Learning objectives
The course offers the theoretical basis for modeling and solving artificial intelligence problems.
The course includes theoretical lessons that introduce the topics of machine learning and the search for solutions from an algorithmic point of view.
With reference to the Dublin Indicators:
Knowledge and understanding
The course introduces concepts relating to the development, application and validation of artificial intelligence algorithms for machine learning and the search for solutions. In particular, supervised and unsupervised machine learning algorithms, randomized search algorithms and swam intelligence are treated.
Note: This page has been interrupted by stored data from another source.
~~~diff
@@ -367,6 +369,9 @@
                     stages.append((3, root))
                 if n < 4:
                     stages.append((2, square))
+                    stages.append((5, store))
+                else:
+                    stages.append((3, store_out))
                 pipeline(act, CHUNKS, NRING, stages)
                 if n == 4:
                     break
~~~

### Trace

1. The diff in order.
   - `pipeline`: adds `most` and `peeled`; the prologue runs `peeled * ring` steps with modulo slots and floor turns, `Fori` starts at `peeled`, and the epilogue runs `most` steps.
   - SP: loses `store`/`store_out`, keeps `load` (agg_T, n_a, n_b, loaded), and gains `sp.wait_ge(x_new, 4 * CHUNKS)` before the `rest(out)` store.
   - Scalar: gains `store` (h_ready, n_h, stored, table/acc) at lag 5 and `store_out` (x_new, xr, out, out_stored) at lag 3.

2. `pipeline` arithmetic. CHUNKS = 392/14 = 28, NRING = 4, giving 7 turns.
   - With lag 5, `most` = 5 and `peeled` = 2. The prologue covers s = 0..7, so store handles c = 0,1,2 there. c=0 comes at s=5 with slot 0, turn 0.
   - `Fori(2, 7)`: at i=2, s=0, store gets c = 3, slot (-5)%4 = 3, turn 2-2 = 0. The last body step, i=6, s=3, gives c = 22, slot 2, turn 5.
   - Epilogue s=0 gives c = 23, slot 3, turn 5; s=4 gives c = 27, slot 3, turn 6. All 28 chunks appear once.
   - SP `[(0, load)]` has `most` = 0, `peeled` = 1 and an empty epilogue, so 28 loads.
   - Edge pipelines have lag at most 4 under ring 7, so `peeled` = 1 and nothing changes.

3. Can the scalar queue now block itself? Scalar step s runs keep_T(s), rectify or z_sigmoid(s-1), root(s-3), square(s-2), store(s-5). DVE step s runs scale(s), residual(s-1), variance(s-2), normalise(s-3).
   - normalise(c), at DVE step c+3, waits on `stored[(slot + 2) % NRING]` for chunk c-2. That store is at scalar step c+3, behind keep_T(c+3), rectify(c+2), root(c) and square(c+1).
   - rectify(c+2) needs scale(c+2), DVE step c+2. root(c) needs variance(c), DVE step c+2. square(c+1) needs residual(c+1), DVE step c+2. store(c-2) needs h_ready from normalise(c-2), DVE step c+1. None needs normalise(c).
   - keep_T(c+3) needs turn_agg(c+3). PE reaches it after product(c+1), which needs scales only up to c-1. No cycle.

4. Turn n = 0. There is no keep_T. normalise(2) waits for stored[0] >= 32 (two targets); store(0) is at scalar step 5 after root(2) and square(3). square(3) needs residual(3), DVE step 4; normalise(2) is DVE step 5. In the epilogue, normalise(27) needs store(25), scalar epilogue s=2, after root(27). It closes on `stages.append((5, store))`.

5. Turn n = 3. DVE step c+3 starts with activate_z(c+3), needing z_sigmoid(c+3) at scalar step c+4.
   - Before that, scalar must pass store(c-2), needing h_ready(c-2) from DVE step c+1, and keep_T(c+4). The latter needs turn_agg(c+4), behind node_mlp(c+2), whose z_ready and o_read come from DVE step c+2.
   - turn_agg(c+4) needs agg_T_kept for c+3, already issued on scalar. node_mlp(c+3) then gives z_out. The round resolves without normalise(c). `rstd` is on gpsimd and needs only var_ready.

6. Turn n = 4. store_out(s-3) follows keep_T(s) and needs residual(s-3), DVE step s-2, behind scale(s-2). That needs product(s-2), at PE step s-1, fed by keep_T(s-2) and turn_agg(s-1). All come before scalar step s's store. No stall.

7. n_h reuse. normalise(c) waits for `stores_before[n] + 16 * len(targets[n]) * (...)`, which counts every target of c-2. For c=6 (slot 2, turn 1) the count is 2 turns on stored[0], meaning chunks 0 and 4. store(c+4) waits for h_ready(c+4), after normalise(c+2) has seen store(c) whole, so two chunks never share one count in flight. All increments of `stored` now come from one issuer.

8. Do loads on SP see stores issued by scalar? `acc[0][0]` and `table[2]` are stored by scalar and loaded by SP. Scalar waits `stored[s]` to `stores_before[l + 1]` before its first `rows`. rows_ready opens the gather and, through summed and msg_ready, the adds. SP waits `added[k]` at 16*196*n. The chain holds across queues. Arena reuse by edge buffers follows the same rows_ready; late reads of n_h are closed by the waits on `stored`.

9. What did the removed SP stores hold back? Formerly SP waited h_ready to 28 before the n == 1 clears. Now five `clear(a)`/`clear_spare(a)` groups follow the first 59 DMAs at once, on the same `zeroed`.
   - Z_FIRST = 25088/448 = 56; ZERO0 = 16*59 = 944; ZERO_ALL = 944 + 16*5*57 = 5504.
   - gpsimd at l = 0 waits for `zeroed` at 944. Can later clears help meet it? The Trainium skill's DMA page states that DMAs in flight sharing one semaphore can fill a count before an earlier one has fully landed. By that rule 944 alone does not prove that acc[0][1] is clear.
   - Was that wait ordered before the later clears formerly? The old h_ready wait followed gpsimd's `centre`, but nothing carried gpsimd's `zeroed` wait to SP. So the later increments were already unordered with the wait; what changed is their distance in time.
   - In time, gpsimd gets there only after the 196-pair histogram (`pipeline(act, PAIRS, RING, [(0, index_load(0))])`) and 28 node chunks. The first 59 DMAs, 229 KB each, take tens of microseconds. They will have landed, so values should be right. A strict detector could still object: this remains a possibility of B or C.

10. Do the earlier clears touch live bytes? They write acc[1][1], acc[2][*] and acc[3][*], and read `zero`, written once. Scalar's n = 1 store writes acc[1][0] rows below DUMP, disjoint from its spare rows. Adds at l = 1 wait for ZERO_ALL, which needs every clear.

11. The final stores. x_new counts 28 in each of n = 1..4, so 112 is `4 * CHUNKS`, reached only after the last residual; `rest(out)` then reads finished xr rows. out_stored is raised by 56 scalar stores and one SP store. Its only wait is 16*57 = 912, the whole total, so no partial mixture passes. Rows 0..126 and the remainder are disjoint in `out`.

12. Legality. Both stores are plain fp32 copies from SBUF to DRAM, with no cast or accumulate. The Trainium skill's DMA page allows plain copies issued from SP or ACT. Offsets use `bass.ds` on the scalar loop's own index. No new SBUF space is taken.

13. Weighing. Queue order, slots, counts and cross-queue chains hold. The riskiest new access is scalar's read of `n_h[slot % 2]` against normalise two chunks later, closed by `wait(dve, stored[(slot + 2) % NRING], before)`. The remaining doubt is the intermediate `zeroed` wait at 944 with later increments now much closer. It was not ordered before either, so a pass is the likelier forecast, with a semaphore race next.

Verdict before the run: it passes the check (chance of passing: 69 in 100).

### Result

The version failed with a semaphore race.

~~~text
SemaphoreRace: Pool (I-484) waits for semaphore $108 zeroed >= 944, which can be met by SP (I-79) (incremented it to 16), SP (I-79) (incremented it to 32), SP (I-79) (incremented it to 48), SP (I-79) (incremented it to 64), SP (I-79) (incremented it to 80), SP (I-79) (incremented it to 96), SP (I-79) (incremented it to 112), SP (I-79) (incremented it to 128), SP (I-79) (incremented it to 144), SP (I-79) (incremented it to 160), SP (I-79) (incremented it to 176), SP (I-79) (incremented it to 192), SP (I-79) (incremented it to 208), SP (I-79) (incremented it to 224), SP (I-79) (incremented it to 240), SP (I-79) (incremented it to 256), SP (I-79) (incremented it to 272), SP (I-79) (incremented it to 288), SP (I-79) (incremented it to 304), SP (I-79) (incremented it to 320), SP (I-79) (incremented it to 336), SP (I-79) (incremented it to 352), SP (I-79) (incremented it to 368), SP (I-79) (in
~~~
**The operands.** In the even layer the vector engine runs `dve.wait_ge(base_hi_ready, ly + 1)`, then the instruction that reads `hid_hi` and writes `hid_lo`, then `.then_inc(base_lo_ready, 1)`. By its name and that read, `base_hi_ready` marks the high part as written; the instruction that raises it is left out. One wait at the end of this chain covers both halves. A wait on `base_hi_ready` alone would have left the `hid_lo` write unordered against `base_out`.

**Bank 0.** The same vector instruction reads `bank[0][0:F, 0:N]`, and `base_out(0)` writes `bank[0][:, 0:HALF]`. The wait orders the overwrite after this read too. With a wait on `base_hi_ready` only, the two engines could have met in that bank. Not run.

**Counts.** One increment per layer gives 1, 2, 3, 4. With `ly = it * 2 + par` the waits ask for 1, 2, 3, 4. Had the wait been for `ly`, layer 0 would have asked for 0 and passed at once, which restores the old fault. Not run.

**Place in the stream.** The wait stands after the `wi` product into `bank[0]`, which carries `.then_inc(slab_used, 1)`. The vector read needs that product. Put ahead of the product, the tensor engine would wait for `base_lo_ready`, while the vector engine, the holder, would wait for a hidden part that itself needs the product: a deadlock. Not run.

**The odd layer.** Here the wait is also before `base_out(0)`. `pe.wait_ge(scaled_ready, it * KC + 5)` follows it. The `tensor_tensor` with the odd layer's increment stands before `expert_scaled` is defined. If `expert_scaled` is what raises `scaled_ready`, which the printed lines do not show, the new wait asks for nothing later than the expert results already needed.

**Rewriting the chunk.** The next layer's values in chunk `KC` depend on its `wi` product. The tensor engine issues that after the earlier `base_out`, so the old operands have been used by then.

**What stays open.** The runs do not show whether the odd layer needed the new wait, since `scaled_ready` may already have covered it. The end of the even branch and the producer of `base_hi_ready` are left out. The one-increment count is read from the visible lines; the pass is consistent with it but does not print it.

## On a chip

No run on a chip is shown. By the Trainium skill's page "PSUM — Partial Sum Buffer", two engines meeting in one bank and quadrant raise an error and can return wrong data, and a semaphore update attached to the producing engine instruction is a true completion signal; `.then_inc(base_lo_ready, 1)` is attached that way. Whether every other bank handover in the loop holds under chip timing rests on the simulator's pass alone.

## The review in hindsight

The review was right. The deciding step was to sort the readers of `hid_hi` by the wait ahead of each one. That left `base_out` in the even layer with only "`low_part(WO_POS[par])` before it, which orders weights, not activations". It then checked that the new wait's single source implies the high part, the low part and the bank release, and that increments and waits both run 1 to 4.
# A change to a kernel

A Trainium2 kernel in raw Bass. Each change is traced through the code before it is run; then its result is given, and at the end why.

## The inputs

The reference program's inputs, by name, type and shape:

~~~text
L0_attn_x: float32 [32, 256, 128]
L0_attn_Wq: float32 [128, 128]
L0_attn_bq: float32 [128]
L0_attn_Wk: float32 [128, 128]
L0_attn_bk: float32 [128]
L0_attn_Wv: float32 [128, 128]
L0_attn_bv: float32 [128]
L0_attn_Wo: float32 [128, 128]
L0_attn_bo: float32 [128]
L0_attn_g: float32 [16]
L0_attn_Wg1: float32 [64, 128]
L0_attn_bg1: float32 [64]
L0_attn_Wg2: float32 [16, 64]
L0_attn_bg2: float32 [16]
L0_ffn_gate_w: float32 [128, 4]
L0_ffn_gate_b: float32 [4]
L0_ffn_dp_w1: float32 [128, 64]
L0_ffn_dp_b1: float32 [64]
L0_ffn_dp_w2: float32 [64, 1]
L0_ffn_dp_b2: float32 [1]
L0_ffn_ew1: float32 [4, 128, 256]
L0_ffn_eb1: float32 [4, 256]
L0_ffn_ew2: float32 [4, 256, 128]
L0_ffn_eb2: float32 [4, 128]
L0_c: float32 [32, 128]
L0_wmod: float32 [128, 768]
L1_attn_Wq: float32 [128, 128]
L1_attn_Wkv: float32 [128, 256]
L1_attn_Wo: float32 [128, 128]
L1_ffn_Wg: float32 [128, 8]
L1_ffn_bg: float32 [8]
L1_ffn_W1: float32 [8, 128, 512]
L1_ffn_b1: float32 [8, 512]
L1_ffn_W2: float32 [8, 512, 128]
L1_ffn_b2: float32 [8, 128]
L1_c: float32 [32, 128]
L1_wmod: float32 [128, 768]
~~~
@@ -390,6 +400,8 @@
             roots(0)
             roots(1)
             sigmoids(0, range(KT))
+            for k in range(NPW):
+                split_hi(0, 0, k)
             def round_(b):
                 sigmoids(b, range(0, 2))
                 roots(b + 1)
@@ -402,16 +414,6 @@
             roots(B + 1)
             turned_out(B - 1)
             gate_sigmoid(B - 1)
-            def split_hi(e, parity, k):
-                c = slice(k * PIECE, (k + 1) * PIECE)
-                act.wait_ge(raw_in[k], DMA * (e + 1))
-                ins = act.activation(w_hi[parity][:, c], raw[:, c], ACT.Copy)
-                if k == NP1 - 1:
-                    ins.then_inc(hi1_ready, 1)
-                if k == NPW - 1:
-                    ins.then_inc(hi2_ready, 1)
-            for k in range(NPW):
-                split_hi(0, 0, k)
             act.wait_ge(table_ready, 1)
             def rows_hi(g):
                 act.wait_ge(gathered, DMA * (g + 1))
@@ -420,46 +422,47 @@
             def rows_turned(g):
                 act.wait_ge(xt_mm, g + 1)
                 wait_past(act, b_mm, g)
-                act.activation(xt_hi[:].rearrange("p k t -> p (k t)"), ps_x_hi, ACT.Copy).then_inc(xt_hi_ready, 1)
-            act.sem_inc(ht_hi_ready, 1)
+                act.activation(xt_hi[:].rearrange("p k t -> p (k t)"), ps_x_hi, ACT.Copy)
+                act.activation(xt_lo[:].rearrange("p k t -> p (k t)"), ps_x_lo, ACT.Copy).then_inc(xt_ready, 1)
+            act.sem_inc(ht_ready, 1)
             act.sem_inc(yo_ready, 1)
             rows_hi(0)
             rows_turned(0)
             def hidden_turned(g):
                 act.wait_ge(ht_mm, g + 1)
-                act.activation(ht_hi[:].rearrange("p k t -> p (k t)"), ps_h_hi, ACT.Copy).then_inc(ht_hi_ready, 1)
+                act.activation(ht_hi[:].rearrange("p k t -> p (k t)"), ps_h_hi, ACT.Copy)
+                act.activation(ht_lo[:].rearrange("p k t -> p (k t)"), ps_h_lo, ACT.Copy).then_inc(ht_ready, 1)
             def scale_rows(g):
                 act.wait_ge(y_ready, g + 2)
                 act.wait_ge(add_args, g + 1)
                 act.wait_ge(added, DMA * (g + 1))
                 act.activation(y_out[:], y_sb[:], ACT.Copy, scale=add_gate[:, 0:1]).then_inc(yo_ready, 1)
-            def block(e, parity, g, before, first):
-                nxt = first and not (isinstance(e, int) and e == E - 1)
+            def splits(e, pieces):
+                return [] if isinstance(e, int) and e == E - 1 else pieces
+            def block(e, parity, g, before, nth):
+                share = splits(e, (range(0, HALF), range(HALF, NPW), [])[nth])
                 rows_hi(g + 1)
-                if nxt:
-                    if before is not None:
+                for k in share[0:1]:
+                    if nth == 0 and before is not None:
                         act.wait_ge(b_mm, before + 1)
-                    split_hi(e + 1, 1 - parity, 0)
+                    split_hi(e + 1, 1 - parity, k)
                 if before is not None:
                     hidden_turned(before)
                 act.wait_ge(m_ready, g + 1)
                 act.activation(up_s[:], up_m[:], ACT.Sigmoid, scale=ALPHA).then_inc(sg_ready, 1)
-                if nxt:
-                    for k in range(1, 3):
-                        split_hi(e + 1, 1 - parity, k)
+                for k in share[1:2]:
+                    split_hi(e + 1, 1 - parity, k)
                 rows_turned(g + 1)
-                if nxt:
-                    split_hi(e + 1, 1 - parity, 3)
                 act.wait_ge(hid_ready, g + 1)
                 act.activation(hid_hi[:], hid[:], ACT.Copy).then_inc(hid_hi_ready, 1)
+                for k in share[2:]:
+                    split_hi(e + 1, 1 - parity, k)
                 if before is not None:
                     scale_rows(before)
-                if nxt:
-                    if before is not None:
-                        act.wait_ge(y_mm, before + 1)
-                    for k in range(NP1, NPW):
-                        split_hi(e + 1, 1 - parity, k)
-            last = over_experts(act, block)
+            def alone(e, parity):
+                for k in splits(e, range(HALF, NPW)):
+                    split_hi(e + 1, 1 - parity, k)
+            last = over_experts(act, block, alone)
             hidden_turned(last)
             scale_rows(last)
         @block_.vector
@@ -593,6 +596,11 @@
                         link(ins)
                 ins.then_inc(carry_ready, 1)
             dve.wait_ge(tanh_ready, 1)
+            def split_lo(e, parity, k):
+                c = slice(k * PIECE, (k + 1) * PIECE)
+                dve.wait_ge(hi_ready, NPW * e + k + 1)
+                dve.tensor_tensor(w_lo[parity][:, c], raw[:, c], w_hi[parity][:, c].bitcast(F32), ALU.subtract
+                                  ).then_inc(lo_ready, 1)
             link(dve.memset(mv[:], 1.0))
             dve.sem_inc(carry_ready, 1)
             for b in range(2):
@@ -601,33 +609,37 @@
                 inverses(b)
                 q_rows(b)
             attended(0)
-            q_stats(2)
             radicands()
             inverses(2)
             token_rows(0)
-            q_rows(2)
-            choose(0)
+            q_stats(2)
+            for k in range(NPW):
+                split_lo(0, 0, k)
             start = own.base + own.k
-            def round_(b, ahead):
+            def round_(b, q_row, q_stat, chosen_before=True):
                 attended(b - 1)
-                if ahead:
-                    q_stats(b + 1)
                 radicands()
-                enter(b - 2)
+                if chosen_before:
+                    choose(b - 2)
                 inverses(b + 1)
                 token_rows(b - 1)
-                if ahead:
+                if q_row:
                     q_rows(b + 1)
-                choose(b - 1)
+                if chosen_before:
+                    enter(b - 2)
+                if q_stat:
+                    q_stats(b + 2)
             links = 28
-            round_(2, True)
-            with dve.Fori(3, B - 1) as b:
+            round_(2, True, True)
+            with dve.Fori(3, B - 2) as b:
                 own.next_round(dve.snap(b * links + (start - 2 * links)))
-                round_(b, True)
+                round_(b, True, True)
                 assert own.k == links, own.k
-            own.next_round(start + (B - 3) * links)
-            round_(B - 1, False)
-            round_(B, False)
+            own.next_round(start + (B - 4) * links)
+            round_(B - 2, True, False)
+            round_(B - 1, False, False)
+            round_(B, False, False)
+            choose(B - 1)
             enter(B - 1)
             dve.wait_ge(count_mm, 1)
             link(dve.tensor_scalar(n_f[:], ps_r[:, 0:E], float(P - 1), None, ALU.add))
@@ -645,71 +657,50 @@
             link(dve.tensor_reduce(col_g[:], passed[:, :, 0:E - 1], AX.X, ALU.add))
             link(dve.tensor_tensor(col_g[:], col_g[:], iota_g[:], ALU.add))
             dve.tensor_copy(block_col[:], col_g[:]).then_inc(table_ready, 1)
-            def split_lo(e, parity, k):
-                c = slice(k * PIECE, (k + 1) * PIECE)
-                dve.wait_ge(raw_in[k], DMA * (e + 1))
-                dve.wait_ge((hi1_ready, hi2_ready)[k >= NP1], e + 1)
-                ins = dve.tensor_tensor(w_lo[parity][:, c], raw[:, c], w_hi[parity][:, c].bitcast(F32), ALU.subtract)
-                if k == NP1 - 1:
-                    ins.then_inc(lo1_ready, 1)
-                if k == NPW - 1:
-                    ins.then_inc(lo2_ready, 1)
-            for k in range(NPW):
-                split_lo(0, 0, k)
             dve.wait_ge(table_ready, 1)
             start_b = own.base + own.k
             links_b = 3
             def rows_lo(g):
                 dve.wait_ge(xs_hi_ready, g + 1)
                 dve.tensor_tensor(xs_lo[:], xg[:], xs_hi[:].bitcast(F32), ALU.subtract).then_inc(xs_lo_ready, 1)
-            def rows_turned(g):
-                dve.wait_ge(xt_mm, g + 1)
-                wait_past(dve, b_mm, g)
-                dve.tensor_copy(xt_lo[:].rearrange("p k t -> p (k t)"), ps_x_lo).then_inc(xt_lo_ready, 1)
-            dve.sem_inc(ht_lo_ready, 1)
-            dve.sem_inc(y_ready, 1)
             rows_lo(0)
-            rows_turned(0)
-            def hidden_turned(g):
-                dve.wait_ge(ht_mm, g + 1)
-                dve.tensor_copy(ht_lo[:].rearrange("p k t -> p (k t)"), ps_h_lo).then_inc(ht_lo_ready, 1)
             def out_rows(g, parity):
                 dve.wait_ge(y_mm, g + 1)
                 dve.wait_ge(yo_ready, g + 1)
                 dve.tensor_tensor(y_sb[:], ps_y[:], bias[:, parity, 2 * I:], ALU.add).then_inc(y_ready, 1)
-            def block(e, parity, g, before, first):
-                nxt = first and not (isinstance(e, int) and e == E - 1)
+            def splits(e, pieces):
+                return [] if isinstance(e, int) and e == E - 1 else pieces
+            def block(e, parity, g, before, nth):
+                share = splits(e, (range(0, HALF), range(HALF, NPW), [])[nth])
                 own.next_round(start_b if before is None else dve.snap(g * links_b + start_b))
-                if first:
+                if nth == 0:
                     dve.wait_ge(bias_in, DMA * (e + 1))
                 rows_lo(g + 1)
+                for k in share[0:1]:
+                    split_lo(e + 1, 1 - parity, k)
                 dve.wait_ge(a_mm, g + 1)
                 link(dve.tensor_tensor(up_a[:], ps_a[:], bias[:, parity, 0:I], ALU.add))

Ability to apply knowledge and understanding
The theoretical knowledge is introduced in the perspective of both the correct application of state-of-the-art algorithms and interpretation of the results, and in understanding their motivations for the development of new computational solutions.
Autonomy of judgment
A critical approach on the use and understanding of current artificial intelligence algorithms is one of the main objectives of the course. In particular, identify the correct methodology and evaluate its impact on the specific application case.
Communication skills
The discussions on the different methods for solving the proposed problems allow you to improve communication skills through presentation in the form of a seminar.
Learning ability
The autonomous use of external resources and the consultation of scientific literature allows you to develop an autonomous learning ability. The student acquires the ability to adapt to the problem and to apply the most suitable models for the resolution.